▶ _Raw data_
---*---
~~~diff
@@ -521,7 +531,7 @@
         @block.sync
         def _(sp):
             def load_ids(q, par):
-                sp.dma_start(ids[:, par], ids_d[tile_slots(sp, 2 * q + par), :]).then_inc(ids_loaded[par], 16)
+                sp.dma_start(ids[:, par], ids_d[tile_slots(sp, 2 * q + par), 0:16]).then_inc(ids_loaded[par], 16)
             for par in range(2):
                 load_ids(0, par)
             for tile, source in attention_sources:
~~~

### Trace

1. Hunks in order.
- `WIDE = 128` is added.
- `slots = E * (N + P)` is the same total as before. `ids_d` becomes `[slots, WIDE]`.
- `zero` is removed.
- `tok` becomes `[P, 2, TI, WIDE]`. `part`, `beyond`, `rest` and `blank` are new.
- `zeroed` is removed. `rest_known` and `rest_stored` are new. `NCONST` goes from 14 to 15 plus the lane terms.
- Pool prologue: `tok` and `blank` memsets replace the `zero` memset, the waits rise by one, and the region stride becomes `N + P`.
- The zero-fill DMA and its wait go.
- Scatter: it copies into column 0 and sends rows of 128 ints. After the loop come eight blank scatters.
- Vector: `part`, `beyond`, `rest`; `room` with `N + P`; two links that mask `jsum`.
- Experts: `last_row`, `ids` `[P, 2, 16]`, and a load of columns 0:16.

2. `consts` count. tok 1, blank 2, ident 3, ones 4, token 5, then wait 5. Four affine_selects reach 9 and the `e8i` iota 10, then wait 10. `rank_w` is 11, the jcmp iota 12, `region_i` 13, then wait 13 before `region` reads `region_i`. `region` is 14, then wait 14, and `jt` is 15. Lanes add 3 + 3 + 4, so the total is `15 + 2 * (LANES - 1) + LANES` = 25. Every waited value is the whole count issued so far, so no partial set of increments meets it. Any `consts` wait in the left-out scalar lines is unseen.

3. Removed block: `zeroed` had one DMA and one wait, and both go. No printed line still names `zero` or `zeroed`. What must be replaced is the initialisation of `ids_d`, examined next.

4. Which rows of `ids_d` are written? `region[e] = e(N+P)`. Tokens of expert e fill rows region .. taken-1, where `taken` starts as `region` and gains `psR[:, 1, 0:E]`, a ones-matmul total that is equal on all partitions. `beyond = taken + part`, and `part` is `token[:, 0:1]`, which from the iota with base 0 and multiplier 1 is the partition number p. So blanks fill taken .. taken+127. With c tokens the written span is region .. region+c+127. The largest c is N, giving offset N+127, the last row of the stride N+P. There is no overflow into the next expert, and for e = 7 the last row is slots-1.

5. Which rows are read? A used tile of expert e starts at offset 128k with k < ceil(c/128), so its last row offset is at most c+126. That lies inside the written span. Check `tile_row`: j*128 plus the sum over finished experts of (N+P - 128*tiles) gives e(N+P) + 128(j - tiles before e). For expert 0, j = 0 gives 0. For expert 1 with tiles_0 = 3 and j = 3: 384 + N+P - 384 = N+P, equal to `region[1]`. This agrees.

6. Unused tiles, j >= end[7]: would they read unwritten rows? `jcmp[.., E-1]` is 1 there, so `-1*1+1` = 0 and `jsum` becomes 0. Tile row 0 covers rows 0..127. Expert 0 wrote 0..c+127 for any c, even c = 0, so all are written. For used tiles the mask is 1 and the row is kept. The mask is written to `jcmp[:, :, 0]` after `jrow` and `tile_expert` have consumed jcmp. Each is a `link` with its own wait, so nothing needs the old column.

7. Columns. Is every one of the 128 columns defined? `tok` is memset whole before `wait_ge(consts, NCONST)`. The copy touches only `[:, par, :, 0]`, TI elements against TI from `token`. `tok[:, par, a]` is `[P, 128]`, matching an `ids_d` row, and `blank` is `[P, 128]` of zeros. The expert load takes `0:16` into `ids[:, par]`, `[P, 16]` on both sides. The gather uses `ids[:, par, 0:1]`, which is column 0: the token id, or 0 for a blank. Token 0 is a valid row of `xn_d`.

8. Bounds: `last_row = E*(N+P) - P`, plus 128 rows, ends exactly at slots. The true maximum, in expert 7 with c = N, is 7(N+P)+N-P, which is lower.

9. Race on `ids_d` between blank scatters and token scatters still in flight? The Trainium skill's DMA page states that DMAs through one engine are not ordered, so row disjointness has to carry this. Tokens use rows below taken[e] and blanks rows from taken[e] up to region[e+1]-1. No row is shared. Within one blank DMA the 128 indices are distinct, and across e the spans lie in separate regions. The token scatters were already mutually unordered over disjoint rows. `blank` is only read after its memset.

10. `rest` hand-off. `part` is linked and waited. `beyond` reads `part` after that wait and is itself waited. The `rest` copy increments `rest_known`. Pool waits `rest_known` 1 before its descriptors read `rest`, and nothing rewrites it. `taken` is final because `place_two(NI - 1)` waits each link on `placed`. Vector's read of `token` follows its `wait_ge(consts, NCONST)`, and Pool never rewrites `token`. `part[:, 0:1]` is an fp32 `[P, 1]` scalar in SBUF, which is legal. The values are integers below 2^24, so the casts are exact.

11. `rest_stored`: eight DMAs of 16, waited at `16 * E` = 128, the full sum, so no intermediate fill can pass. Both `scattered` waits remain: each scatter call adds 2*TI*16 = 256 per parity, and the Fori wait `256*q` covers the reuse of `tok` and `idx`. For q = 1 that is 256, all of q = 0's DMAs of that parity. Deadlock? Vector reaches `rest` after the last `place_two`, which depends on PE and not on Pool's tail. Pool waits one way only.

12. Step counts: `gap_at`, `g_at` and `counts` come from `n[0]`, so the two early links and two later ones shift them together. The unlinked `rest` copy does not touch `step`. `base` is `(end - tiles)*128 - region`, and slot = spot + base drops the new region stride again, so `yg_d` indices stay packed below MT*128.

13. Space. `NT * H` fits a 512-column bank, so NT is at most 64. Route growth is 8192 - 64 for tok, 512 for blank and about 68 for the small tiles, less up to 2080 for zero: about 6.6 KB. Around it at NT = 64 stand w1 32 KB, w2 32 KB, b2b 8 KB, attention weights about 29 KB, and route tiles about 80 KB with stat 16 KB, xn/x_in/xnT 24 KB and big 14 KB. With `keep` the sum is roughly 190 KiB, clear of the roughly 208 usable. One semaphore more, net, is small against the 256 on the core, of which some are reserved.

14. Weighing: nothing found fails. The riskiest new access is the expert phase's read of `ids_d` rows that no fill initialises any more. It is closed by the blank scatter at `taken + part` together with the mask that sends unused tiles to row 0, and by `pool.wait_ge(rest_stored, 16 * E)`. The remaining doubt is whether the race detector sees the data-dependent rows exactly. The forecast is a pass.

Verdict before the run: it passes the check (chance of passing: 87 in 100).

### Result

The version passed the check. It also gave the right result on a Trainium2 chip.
---*---
▶ _Exercise goal_
Among the lines of the records above, count those holding the string "together", and report only the number.

▶ _Problem solution_
2